OpenBLAS binary packages

Ryan Schmidt ryandesign at
Wed May 15 16:58:28 UTC 2019

On May 15, 2019, at 04:01, Artur Szostak wrote:

> This raises the question: how is the MacPorts team mitigating the cost of compiling OpenBLAS over and over again when trying to prepare production binary packages for other ports where OpenBLAS happens to be in the dependency tree?

We keep all* ports installed but deactivated on our buildbot machines. When a new build request comes in, it reactivates the dependencies, which is much quicker than having to rebuild the dependencies from source and also faster than having to download their binaries from a server.

*Since we are running out of space on some of our build machines, we will modify this so that not all ports remain installed there. For example we might uninstall ports that are not dependencies of any other port. See

On May 15, 2019, at 05:23, Artur Szostak wrote:

> I fear there is also a procedural and policy enforcement issue here. Clearly different people have implemented things in different ways, giving a non-standard and non-uniform look and feel to MacPorts ports.
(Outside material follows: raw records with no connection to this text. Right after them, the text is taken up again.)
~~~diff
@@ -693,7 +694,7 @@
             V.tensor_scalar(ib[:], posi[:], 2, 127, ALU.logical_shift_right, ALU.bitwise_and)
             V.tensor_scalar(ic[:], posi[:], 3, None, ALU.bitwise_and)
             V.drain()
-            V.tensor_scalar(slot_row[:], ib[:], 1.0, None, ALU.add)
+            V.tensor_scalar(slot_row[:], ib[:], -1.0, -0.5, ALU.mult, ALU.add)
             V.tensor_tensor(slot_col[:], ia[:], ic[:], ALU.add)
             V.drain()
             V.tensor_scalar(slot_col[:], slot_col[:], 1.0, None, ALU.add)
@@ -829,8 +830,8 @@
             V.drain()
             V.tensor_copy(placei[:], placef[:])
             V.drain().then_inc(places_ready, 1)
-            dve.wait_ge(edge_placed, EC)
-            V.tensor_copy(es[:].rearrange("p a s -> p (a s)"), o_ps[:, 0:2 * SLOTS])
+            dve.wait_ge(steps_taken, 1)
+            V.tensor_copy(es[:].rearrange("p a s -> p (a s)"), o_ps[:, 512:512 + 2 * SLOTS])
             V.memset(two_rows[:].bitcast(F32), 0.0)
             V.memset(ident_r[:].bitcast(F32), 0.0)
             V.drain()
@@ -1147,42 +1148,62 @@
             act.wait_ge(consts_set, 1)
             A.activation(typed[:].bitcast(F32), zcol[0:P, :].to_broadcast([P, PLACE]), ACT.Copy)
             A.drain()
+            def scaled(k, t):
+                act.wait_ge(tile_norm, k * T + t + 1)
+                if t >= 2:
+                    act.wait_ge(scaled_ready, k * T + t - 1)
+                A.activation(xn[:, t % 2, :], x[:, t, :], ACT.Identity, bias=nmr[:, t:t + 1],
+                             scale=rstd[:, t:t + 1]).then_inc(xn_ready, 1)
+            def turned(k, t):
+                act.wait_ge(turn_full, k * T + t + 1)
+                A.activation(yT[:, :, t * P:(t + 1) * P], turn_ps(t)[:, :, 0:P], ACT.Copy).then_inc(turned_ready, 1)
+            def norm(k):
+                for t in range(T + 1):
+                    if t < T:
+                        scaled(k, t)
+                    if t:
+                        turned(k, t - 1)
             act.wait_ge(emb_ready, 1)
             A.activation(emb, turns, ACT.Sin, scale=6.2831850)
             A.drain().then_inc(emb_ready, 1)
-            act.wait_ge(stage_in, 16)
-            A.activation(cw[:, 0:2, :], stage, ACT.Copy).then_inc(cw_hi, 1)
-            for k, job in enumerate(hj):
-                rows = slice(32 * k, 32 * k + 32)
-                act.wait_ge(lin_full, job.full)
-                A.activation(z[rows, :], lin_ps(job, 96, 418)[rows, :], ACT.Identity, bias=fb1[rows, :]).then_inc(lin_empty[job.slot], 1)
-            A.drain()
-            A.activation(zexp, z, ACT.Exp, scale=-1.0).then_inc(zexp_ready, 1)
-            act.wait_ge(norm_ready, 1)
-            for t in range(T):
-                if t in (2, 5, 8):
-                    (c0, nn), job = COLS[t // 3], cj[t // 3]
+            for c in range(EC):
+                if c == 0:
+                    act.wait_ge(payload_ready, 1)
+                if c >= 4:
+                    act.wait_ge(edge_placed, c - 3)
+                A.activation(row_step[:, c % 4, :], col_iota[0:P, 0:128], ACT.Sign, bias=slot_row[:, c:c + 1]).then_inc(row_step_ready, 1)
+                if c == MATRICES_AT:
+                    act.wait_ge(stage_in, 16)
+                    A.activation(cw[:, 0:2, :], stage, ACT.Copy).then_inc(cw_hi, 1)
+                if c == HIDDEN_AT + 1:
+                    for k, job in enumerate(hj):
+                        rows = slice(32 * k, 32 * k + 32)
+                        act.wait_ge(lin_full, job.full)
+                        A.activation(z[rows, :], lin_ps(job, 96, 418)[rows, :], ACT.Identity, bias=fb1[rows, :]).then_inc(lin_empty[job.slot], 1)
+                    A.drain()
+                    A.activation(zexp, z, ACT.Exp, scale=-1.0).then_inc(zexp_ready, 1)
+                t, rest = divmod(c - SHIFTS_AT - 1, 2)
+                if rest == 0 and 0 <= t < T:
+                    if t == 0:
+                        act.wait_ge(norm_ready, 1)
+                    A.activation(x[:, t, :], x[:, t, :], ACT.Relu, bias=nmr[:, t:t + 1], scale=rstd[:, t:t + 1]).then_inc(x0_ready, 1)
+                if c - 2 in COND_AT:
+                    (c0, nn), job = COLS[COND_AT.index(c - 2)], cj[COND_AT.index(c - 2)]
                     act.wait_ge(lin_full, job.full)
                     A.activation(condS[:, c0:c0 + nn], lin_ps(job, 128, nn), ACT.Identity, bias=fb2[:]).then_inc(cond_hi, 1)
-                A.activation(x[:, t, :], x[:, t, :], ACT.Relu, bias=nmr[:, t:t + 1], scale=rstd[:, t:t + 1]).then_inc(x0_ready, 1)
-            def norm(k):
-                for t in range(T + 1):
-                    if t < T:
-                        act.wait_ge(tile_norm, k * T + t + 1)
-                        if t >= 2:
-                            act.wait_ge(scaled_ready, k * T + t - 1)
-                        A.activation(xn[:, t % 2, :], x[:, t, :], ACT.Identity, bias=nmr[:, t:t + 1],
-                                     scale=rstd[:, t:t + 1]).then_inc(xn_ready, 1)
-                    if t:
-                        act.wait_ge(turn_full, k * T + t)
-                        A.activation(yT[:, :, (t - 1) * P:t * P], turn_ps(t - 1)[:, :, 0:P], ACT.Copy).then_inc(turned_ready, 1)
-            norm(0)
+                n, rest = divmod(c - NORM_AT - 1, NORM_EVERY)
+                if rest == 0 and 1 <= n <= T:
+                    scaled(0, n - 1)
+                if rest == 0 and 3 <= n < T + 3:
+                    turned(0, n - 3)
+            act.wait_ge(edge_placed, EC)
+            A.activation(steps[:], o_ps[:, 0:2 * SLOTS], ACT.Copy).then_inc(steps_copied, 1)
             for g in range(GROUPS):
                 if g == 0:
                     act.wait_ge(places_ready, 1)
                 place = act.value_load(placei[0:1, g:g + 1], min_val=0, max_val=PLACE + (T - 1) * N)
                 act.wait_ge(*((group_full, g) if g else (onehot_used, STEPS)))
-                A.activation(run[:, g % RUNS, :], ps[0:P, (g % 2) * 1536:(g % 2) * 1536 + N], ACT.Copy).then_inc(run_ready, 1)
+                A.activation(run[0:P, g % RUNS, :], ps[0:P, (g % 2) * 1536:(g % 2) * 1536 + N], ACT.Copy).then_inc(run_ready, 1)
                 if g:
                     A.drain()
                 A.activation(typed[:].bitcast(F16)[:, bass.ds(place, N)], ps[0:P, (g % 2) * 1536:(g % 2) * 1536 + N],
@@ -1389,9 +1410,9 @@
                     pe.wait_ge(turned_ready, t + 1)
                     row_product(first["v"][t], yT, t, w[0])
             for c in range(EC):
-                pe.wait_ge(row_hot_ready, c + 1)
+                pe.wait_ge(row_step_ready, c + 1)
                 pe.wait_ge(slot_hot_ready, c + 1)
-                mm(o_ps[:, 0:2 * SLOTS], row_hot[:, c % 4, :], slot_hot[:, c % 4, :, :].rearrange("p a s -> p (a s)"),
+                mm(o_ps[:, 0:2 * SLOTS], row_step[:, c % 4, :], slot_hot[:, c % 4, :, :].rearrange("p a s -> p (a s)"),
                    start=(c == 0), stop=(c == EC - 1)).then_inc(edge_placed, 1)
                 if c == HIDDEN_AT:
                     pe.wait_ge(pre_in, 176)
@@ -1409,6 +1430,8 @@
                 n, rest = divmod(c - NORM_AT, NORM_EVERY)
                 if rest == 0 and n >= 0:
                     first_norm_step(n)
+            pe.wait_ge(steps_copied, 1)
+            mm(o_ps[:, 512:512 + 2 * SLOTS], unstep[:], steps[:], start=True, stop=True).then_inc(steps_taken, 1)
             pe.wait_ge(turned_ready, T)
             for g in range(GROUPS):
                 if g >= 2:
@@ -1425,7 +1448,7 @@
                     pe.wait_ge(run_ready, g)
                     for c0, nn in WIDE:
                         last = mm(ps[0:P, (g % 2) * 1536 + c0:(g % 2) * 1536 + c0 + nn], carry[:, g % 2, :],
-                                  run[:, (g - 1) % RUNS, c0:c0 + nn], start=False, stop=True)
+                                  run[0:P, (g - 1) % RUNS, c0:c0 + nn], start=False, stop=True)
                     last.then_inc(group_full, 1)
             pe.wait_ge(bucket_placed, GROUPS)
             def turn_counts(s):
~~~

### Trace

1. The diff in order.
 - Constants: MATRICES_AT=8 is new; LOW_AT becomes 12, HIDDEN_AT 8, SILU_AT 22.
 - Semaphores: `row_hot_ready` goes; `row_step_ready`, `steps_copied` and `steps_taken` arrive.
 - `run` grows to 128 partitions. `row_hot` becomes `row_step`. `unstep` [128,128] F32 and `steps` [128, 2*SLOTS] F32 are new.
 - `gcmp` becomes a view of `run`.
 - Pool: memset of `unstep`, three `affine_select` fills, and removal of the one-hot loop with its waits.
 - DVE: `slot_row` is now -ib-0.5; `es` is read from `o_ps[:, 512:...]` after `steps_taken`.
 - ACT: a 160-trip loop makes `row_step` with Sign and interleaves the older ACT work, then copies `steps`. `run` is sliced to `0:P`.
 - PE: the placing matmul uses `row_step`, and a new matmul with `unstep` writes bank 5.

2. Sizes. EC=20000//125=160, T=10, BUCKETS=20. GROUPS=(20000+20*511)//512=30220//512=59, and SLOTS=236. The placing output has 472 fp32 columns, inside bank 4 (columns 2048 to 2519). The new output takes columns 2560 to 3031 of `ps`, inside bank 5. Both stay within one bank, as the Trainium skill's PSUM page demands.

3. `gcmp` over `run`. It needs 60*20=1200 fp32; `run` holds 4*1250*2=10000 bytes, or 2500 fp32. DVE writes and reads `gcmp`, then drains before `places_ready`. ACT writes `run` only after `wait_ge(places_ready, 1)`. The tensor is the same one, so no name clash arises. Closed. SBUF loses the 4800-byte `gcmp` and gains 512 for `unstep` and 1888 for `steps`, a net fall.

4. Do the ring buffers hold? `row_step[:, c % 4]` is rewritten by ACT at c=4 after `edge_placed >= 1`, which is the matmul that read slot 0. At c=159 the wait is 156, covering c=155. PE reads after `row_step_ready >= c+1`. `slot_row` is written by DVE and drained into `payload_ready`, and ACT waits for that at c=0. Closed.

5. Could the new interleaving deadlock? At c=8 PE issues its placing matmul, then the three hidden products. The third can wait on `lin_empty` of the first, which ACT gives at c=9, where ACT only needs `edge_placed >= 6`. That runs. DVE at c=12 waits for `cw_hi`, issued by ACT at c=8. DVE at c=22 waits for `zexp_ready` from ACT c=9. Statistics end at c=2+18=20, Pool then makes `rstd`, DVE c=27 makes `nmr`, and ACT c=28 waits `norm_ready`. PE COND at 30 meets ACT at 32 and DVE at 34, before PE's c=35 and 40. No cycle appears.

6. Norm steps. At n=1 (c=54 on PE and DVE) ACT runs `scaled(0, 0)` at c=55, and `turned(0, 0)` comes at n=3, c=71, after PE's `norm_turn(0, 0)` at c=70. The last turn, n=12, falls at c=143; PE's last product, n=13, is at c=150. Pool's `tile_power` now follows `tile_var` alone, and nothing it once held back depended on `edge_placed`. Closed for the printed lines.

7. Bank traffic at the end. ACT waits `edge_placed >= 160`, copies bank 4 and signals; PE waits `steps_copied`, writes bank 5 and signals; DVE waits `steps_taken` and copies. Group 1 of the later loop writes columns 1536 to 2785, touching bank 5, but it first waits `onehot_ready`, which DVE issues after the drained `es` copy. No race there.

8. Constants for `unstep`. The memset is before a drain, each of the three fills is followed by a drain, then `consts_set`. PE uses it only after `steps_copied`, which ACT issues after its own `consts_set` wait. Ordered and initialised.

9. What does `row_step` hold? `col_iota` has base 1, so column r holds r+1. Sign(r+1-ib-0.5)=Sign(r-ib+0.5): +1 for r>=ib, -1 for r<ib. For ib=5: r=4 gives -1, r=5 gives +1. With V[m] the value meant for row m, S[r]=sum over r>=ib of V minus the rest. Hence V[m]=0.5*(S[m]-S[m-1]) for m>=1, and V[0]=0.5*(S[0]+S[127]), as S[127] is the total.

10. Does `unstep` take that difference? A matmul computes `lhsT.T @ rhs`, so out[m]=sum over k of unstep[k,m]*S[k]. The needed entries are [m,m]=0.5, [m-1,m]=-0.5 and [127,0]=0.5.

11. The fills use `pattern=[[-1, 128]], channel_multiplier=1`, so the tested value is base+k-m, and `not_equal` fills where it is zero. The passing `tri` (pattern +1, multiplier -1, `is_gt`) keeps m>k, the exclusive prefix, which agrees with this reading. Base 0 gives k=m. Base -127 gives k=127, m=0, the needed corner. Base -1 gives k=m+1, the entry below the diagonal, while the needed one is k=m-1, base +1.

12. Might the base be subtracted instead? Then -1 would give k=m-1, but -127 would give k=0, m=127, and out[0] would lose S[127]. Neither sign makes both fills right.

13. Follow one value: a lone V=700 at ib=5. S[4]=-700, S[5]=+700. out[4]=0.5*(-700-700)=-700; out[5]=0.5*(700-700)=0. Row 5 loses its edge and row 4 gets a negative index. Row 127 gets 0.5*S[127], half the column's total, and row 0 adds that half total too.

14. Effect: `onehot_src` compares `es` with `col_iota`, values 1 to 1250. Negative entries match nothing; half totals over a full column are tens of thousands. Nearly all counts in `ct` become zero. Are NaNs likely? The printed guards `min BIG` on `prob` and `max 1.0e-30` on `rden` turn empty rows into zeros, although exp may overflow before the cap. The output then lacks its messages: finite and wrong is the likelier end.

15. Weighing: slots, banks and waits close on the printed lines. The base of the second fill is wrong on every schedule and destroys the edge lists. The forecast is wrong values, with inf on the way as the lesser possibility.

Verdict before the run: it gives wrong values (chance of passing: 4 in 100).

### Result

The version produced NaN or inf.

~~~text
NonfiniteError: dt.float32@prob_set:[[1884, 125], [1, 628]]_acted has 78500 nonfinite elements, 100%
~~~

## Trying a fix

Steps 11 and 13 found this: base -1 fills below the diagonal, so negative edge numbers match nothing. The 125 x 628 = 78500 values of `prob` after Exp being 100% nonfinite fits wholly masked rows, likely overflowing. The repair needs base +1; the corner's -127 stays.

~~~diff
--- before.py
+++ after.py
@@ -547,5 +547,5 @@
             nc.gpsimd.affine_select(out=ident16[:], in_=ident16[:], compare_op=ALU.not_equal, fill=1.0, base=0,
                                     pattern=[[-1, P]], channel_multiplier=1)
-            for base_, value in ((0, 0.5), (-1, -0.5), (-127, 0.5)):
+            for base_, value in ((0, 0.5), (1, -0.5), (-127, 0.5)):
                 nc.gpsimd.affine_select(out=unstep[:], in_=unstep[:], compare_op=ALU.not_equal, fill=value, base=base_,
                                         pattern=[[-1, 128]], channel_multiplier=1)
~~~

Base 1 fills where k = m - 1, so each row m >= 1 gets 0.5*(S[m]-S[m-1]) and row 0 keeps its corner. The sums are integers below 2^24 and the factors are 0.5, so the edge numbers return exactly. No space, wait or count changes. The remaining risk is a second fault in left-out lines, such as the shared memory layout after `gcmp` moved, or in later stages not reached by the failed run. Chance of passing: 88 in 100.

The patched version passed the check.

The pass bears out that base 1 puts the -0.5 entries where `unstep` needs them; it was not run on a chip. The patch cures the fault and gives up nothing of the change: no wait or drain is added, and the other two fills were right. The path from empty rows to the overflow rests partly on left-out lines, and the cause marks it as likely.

It makes for a poor user experience and the MacPorts community look bad.

As far as I know we don't have a set procedure or policy for this situation of how to handle software that needs to be built differently on different CPUs for performance reasons. The creation of such a policy could certainly be discussed.

> After our 4 years of experience preparing RPM and MacPorts package repositories of our software we have seen that MacPorts packages take an order of magnitude more time to build and cause significantly more problems than RPMs. Mainly because there is a non-trivial probability that some port in the dependency tree will start breaking, and there is no way to pin or encode version ranges for the Portfile dependencies to prevent this.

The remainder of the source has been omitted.